I forgot who said this, but I think I saw it on a TV show or something and someone said it's better to believe in God than to not believe.

If you believe in God and there is none, oh well... but if you don't believe in God, and there is one, oh hell.

Didn't mean to thank, but quote.

You are referring to Pascal's wager. It in itself does not prove God or it's existence, but the stacks it against the probability of finding heaven or hell against a finite loss (giving up certain things for eternity in heaven of hell shall God exist). This argument is based on thinking that there is only 1 God of a certain religion and that you picked the correct God to believe in. The flaw is that the concept of heaven or hell is based on religions and not associated with the thinking of God. If merely going to heaven is a motive you have to "choose" the right God to believe in. What if you believe in the Christian God and only a Muslim God exists or one of the Norse Gods (Odin or Thor) or pick any other religion? Just because one wants to go to a supposed heaven believing in a God is not the best thing to do.
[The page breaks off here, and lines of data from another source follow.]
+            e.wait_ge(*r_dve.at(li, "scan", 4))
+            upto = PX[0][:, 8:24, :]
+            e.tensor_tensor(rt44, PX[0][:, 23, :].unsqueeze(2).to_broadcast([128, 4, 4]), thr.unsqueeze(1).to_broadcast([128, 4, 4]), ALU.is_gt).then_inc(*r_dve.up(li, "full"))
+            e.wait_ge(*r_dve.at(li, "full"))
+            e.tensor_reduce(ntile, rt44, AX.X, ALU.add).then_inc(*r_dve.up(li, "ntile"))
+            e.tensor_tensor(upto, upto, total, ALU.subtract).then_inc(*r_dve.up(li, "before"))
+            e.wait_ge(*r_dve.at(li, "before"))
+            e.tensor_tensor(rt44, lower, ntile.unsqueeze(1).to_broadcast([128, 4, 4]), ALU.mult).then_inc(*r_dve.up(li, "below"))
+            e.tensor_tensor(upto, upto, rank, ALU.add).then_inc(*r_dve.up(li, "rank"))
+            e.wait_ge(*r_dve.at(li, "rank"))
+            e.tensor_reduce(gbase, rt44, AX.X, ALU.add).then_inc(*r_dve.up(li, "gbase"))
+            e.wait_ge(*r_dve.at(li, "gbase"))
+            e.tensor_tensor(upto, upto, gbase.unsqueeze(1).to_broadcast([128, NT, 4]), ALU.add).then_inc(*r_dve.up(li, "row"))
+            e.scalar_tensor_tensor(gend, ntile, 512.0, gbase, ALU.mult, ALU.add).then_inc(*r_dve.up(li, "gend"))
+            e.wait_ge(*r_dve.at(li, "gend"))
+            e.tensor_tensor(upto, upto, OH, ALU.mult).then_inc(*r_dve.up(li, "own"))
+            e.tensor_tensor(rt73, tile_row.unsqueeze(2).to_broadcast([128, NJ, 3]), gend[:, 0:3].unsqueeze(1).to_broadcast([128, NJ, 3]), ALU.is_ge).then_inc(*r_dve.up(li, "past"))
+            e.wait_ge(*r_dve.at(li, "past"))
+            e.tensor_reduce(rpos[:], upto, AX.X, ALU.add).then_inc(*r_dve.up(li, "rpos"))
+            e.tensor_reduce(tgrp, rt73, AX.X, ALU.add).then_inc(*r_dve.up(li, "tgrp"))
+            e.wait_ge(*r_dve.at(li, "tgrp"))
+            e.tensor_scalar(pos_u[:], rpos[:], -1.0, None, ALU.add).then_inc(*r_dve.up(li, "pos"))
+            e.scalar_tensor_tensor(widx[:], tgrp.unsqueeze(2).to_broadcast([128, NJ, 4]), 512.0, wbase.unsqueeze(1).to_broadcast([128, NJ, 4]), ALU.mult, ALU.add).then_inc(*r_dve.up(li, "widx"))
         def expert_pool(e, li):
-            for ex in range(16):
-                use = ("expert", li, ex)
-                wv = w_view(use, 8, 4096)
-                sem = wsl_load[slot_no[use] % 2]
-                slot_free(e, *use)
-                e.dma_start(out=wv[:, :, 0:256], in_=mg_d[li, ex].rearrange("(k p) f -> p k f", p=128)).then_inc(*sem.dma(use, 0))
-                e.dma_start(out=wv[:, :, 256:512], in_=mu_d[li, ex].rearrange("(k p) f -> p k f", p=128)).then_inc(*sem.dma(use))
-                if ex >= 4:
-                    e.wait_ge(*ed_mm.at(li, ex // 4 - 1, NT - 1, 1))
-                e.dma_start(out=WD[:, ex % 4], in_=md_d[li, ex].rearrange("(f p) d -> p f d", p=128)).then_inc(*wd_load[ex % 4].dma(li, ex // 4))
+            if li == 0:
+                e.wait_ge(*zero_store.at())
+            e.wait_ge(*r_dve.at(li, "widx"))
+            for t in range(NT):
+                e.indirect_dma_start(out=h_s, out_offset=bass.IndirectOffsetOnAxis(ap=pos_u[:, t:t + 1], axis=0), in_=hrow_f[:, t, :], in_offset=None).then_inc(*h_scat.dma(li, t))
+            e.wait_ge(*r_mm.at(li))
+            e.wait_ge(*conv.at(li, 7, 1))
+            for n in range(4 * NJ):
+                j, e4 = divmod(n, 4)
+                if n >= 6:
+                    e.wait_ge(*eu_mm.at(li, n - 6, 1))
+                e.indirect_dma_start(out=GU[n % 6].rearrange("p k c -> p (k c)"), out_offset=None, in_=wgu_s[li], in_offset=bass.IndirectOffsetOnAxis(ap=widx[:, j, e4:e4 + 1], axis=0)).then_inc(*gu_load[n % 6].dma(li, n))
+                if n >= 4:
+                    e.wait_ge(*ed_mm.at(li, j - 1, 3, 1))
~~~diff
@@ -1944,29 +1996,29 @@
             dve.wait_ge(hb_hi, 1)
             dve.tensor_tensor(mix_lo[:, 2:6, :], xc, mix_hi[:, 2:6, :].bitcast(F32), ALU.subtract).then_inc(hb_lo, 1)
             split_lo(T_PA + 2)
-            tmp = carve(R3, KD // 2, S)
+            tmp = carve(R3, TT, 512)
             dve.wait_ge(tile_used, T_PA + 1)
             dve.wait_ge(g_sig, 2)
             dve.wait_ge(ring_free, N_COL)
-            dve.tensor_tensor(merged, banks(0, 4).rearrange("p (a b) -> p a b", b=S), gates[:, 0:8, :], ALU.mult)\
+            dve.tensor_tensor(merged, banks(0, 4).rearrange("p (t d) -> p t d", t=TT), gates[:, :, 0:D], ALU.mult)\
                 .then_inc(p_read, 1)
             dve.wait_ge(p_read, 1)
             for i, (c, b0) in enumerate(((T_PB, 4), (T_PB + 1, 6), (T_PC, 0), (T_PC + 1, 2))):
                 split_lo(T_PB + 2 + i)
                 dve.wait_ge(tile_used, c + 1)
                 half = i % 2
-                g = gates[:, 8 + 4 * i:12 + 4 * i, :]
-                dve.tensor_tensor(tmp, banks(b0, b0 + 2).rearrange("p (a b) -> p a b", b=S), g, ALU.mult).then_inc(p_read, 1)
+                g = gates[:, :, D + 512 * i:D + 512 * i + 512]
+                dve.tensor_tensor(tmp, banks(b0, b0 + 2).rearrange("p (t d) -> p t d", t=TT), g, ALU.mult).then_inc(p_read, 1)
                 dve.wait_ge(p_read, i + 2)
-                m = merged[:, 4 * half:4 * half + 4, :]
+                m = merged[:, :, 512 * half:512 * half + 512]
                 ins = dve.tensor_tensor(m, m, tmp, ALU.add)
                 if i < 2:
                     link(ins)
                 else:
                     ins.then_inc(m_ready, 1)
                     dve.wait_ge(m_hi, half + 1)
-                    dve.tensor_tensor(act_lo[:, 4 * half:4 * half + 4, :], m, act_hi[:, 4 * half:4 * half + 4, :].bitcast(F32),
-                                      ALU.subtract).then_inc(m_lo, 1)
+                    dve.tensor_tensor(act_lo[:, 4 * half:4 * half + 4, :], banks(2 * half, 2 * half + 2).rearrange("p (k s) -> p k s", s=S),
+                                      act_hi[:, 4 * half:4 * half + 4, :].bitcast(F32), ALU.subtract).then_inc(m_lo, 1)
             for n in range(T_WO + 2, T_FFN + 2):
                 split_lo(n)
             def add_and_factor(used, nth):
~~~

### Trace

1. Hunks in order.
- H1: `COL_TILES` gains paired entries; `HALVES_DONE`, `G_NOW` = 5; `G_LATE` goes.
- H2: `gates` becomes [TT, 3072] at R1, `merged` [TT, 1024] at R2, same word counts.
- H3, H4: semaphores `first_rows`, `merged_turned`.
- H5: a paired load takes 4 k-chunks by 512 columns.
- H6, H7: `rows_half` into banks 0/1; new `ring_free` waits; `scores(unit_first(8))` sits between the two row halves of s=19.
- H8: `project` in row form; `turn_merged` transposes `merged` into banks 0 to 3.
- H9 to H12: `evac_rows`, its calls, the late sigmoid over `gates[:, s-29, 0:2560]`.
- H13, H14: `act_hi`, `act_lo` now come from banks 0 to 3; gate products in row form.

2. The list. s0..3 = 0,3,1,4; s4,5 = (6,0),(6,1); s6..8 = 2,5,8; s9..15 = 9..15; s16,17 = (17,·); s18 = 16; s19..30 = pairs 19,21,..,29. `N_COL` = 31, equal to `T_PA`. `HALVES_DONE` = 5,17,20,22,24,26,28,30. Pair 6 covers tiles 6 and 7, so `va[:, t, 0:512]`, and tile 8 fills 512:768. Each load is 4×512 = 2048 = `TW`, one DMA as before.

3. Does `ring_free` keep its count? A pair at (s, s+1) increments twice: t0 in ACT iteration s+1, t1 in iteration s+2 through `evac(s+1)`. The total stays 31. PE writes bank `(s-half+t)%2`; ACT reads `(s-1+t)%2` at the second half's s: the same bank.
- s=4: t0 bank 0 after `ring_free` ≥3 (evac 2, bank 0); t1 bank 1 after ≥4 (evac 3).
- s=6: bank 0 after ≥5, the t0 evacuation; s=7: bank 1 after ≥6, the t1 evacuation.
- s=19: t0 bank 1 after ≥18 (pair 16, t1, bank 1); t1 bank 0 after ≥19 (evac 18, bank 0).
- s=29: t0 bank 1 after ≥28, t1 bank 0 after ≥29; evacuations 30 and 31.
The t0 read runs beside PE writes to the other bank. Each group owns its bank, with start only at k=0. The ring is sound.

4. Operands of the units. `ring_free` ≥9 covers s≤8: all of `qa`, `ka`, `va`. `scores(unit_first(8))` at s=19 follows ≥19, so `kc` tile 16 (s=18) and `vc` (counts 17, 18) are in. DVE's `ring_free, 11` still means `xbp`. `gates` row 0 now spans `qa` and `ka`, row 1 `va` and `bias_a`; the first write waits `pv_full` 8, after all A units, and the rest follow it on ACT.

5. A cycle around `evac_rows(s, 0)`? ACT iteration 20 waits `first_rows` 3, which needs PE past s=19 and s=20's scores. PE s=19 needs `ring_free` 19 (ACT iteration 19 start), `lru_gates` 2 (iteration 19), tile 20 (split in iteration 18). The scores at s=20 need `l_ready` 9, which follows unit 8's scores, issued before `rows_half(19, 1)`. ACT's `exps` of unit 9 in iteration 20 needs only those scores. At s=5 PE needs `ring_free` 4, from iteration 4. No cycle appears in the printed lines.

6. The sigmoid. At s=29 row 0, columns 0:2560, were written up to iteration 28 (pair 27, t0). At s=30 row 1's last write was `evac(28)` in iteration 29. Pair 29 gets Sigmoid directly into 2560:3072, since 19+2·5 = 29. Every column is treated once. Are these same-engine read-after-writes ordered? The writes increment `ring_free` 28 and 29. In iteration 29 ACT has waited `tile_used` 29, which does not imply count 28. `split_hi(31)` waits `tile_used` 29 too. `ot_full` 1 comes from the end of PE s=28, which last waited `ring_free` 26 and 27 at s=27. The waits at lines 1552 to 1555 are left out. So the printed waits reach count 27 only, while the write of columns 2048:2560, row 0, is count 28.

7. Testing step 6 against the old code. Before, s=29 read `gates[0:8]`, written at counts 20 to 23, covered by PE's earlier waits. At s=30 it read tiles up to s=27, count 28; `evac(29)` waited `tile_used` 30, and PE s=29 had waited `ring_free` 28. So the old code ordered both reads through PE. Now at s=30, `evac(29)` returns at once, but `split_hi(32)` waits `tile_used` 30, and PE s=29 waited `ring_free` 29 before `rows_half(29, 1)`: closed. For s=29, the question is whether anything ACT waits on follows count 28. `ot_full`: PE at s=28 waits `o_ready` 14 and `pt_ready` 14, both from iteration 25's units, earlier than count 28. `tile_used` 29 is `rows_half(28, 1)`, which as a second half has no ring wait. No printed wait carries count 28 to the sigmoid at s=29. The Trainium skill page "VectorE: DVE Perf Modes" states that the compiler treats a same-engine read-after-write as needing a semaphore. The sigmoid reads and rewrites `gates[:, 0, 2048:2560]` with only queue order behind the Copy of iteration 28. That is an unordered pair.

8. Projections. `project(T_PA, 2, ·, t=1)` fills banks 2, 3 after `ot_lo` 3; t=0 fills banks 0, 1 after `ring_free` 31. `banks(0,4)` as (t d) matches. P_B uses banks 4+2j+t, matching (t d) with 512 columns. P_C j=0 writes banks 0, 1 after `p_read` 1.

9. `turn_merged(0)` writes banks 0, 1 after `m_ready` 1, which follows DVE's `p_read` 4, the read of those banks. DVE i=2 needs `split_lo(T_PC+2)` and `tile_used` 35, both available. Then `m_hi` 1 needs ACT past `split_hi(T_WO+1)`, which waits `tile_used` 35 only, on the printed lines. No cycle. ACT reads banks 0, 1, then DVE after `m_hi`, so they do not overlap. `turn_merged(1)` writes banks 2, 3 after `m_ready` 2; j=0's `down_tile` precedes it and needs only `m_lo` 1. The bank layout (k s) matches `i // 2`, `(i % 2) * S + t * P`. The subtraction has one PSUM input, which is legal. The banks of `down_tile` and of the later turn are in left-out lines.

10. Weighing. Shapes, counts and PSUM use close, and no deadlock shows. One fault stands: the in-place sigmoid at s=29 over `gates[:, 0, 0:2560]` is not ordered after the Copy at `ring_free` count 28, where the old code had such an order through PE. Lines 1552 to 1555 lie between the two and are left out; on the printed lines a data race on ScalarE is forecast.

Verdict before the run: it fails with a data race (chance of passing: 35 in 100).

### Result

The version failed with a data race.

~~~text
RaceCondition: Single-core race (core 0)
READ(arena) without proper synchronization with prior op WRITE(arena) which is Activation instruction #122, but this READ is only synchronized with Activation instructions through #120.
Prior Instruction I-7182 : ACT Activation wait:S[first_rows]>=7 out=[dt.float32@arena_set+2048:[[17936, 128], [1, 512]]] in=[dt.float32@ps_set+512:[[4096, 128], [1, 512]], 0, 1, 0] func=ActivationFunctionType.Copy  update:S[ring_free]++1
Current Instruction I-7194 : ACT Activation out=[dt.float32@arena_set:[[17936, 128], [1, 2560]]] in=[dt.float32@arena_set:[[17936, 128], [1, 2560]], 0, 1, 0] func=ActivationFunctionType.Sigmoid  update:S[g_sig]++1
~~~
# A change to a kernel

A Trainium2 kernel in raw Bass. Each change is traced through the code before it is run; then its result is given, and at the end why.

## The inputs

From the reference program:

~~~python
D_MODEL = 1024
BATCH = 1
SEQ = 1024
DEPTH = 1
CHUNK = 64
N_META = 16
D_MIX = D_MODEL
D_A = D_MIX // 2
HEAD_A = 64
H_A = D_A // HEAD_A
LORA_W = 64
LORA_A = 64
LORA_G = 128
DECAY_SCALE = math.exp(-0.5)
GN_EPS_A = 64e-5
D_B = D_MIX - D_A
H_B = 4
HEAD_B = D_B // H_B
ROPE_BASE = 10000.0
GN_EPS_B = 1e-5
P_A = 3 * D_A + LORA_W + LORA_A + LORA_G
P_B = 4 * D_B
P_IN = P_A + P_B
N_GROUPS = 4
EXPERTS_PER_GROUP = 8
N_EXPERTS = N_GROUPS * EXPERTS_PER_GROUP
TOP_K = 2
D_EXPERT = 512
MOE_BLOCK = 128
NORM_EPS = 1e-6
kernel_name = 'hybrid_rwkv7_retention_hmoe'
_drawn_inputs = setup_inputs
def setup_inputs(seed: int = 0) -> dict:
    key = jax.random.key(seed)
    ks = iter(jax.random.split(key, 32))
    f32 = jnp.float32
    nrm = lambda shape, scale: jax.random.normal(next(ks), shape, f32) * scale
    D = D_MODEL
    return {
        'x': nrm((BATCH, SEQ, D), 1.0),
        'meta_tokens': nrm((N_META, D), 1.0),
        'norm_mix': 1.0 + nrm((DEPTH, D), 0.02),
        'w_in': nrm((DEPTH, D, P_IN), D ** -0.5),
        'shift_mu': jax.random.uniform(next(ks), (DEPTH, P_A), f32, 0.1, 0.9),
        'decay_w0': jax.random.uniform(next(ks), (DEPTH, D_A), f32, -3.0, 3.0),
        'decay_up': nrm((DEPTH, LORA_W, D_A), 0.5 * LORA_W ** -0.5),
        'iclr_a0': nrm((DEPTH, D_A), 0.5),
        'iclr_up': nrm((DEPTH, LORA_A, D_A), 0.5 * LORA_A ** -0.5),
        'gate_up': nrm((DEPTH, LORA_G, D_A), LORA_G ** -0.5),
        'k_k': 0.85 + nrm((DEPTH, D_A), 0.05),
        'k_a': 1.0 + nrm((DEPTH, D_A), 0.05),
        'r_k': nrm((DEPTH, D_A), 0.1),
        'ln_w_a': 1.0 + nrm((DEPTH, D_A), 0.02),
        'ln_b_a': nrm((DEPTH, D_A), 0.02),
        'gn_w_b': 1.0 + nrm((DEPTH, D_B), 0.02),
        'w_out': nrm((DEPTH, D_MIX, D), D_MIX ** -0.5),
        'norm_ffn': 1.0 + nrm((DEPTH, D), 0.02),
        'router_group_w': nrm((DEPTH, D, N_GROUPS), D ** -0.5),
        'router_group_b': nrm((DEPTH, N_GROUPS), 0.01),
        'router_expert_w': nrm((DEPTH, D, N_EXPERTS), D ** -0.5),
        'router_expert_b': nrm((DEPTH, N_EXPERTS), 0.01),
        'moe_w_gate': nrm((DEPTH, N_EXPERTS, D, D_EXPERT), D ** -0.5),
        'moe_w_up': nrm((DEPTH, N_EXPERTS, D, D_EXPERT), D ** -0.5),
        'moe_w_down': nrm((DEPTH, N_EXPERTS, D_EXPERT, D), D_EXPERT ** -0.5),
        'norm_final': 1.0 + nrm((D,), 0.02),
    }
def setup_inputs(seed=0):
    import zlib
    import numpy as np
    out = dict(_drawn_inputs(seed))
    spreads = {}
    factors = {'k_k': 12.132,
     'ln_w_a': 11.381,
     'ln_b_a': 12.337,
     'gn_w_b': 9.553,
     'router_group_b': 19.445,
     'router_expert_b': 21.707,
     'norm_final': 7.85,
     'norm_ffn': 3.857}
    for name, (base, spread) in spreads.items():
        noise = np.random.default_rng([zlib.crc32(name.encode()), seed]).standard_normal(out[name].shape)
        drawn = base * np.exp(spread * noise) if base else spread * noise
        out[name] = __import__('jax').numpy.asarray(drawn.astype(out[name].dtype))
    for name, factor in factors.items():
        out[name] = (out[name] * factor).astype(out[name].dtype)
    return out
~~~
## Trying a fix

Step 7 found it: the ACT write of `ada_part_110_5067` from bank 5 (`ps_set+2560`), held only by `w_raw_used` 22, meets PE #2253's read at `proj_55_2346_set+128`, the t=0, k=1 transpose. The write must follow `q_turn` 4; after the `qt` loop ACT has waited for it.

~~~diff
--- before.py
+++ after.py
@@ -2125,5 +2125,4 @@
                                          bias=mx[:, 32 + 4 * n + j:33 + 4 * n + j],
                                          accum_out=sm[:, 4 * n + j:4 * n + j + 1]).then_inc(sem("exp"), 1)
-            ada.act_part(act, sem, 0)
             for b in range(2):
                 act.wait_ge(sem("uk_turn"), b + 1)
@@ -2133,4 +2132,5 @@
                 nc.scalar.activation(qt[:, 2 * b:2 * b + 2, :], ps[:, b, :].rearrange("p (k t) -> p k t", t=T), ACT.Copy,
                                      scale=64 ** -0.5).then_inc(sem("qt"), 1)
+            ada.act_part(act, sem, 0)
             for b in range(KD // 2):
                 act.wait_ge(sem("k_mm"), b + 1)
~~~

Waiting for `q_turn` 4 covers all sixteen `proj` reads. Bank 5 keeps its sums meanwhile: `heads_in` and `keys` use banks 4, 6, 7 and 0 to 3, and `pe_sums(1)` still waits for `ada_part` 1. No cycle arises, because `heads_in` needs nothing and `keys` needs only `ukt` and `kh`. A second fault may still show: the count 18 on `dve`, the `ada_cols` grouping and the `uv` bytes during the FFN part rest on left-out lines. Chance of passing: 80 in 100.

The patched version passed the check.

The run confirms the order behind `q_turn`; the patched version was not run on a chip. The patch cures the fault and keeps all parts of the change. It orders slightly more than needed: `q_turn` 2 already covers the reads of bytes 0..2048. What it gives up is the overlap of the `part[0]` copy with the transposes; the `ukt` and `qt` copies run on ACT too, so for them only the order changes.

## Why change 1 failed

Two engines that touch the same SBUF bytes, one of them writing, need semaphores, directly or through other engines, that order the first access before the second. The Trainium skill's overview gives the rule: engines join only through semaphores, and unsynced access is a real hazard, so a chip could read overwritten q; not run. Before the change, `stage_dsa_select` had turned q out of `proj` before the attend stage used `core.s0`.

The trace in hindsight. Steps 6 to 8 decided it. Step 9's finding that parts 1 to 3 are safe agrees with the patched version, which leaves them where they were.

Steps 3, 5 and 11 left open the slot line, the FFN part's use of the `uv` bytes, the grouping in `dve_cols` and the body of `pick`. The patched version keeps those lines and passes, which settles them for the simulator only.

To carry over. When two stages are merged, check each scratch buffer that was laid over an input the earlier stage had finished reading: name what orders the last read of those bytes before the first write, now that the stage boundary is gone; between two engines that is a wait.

In fact, scriptures for most religions forbid believing in any God but theirs and banishes the others or non-believers of their God to hell.

 

If you make the decision that there is a god, then it is up to you decide which one is "right".

But then it would defeat the purpose if you pick the wrong one, i.e. end up in hell.

Your purpose shouldn't be to hedge your bets.  If you believe there is a god and you want a relationship of some sort with him/her, you should focus on that.   My personal inclination and belief that Christianity is unique in both philosophy and experience.